- Work instruction:
Below is a listing. Set down exactly the lines from the one containing "L0_attn_fc1_w: bfloat16 [256, 1024]" through the one containing "Wq = 0.02 *", both ends included, and leave out the rest.

- Supplied records:
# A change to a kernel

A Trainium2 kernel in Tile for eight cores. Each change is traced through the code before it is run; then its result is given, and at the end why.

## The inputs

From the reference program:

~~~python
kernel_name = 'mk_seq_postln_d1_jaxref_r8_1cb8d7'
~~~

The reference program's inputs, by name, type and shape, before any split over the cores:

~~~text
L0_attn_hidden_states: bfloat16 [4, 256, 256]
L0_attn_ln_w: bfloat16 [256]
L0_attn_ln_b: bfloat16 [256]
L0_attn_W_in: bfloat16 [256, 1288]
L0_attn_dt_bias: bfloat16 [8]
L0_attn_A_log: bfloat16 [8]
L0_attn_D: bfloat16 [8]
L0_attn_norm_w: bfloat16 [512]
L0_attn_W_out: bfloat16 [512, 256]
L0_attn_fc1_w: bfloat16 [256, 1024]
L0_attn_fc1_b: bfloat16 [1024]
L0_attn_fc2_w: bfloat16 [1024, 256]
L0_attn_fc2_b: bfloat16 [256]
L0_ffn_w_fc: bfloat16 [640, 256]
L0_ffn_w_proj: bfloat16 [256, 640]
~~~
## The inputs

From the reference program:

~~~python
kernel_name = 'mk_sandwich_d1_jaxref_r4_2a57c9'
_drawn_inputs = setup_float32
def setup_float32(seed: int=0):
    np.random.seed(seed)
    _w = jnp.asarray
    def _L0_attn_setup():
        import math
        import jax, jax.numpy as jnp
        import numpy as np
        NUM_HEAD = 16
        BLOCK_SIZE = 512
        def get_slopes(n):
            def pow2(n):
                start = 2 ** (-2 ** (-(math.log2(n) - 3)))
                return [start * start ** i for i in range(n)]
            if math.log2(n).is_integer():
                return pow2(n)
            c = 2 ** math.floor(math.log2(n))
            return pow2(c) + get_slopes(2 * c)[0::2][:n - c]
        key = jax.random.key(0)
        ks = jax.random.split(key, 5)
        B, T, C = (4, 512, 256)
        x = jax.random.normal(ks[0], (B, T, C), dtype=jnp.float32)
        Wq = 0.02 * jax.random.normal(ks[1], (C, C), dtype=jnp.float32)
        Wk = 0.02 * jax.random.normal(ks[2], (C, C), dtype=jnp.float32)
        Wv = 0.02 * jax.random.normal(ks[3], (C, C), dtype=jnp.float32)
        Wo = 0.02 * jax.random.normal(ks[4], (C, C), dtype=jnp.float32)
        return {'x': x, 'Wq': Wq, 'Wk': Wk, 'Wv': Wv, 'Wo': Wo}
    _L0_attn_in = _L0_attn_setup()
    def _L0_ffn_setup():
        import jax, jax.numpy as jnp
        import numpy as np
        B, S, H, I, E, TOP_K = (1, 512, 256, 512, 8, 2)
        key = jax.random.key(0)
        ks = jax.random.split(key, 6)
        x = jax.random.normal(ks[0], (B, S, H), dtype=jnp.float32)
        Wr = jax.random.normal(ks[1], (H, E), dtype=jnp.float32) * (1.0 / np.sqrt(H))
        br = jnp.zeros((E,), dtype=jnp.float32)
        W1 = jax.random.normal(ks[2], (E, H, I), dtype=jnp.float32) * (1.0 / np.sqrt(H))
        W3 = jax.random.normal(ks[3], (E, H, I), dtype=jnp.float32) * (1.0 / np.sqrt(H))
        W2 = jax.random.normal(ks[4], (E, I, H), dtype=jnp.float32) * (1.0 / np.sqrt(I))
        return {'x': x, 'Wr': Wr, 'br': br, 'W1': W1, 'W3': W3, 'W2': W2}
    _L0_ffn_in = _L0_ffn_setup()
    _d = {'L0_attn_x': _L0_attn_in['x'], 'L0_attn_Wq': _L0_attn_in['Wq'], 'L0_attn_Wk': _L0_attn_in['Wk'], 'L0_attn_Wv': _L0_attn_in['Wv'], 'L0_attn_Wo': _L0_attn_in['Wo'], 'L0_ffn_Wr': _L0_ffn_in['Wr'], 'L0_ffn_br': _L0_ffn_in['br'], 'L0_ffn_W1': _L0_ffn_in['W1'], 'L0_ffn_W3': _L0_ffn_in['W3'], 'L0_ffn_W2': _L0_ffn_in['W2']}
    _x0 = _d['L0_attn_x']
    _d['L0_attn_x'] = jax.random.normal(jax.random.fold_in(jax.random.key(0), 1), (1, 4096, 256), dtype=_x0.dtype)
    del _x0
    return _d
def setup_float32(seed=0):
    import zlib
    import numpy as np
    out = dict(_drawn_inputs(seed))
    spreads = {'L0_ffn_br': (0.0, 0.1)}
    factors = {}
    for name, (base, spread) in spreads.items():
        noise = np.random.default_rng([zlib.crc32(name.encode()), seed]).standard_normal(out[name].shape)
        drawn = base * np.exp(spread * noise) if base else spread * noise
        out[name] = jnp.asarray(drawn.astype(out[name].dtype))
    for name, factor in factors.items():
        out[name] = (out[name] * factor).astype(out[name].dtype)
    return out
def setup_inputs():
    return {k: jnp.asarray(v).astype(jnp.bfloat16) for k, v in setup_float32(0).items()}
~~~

- Written solution:
L0_attn_fc1_w: bfloat16 [256, 1024]
L0_attn_fc1_b: bfloat16 [1024]
L0_attn_fc2_w: bfloat16 [1024, 256]
L0_attn_fc2_b: bfloat16 [256]
L0_ffn_w_fc: bfloat16 [640, 256]
L0_ffn_w_proj: bfloat16 [256, 640]
~~~
## The inputs

From the reference program:

~~~python
kernel_name = 'mk_sandwich_d1_jaxref_r4_2a57c9'
_drawn_inputs = setup_float32
def setup_float32(seed: int=0):
    np.random.seed(seed)
    _w = jnp.asarray
    def _L0_attn_setup():
        import math
        import jax, jax.numpy as jnp
        import numpy as np
        NUM_HEAD = 16
        BLOCK_SIZE = 512
        def get_slopes(n):
            def pow2(n):
                start = 2 ** (-2 ** (-(math.log2(n) - 3)))
                return [start * start ** i for i in range(n)]
            if math.log2(n).is_integer():
                return pow2(n)
            c = 2 ** math.floor(math.log2(n))
            return pow2(c) + get_slopes(2 * c)[0::2][:n - c]
        key = jax.random.key(0)
        ks = jax.random.split(key, 5)
        B, T, C = (4, 512, 256)
        x = jax.random.normal(ks[0], (B, T, C), dtype=jnp.float32)
        Wq = 0.02 * jax.random.normal(ks[1], (C, C), dtype=jnp.float32)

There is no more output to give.